Eliot only kept a few hens on the roof, enough to give him eggs for personal meals and to keep the bugs off his garden while adding a little fertilizer. The Brew Pub purchased its eggs from a local farmer after Eliot had assured himself that the hens were free range. He had bought these particular chickens with Parker in mind—an eclectic mix of Araucanas and Easter Eggers, so she could find colored eggs, and a couple of Silkies because he thought their fuzzy heads and feet would make her laugh. The Silkies worked far better than he could have hoped. Not only did Parker nearly sprain something the first time she saw them, scaring the poor things out of a change of feathers with her snorts of laughter, but she had the same reaction to them every time she saw them. "They look like David Bowie in Labyrinth," she said, and they kind of did. Her forays into the chicken coop were always punctuated by joyous cackling. Eliot never got tired of hearing her; Parker's laugh was one of the things that let a little sunshine into his darkness.

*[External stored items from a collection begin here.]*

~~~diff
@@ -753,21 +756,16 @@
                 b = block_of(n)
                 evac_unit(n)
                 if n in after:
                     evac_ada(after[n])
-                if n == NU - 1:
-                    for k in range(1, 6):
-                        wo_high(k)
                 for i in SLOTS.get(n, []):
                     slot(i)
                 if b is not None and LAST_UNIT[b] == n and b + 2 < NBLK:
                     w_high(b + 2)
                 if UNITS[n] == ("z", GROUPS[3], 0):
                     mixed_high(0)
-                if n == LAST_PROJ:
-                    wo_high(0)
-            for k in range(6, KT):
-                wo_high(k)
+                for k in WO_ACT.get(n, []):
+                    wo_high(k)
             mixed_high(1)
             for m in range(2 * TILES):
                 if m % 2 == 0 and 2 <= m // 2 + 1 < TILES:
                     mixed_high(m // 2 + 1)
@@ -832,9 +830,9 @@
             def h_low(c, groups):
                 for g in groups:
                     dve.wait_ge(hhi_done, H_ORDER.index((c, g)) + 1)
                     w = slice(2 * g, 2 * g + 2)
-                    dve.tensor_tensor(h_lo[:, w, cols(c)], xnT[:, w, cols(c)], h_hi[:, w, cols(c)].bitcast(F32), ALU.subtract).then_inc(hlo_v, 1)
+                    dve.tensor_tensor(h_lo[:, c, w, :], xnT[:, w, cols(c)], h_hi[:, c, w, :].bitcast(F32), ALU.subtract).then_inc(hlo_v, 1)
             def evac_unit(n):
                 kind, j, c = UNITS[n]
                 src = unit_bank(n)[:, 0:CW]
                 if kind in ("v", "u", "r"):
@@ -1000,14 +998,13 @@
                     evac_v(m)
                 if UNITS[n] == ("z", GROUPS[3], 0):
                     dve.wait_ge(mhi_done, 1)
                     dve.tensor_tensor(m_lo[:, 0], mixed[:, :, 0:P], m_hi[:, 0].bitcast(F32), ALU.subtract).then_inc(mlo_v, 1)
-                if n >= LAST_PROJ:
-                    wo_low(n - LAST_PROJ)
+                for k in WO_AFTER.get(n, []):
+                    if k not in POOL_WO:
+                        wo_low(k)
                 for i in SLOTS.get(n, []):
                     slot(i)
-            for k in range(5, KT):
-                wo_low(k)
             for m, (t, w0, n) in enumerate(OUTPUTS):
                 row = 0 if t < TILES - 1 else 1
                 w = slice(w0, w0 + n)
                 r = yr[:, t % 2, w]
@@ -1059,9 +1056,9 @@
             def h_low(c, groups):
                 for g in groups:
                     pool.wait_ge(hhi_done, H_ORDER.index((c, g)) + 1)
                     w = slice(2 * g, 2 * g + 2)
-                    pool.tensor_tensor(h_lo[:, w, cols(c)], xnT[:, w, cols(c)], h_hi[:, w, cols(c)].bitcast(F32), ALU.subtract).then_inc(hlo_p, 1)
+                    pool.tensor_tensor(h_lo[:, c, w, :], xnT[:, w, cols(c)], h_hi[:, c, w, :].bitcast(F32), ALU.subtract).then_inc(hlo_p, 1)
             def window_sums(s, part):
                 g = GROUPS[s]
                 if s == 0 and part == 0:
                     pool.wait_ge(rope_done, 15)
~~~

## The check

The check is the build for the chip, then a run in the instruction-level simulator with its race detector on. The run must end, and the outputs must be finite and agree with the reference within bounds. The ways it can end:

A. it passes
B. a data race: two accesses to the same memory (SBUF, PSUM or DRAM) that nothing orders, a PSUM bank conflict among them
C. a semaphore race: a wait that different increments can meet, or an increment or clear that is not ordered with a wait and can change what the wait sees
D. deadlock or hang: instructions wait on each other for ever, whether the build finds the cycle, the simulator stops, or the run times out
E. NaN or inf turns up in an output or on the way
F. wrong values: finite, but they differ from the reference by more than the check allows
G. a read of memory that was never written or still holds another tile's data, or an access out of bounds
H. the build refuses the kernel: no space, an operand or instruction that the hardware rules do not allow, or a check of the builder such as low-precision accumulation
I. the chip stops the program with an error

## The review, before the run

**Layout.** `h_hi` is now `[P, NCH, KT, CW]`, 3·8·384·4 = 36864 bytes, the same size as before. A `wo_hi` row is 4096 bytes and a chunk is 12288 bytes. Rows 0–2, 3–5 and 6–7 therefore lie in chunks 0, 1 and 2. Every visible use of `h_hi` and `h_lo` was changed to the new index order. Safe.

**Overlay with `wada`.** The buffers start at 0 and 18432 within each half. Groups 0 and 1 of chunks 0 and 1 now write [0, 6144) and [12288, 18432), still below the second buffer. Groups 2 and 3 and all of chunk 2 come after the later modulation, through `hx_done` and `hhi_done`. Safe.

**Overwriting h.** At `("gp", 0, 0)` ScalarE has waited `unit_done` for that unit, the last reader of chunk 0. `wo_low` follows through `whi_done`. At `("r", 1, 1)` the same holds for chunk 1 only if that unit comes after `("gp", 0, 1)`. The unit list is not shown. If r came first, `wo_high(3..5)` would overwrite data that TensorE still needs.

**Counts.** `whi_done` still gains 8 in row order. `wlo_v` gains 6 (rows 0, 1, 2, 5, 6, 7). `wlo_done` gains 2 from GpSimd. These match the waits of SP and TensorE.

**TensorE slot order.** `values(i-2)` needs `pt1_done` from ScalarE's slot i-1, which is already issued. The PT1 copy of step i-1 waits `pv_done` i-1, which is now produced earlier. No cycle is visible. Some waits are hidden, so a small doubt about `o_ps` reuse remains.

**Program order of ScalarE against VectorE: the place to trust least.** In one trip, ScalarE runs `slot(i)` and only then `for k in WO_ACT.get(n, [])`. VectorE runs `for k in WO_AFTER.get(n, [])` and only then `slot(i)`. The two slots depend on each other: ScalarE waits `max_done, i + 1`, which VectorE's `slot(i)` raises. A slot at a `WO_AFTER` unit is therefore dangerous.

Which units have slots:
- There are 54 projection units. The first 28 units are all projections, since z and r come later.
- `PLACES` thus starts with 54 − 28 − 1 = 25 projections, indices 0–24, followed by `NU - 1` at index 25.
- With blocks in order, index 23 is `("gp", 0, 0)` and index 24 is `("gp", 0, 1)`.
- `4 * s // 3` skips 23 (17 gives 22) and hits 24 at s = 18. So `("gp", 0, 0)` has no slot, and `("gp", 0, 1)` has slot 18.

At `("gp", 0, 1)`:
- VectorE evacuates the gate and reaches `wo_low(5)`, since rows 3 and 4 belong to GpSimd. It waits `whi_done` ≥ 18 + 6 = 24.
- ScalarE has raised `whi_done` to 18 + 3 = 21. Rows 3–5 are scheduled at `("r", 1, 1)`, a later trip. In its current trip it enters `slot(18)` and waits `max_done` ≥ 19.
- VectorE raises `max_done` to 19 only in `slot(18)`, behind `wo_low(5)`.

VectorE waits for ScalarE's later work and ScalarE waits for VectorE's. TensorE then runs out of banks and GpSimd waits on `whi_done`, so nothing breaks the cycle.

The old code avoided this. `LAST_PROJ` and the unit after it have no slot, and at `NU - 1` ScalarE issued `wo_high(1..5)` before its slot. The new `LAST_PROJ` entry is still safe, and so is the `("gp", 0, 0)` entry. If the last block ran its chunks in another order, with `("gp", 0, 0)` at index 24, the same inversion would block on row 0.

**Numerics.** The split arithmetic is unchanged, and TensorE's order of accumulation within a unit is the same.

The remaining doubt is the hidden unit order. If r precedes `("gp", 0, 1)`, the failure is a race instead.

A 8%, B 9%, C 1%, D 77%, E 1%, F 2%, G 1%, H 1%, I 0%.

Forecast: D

Not having Parker's talent for pickpocketing chickens, Eliot grabbed a basket and, making his way among the raised beds of his garden, joined her at the coop. Flipping on the low watt light, they ducked in the door. The roosting hens rustled at the interruption. Eliot could sympathize. Together, he and Parker collected the eggs, Parker stealing them and giggle-snorting at the Silkies, Eliot simply reaching under the hens and putting the eggs in his basket.

He'd done this when he was a child, with his mama. But these hens were far different from the giant black and white Plymouth Rock chickens his mama had loved. Eliot preferred not to be reminded. He didn't really know what he believed about an afterlife, except that if there was a hell, he was going to it, but he hoped that wherever his mama was, she couldn't see what her son had become.

When they emerged from the chicken coop, Parker skipped off, dancing from the edge of one raised-frame garden bed to another. Eliot had visions of yolks and shells, but he should have known better.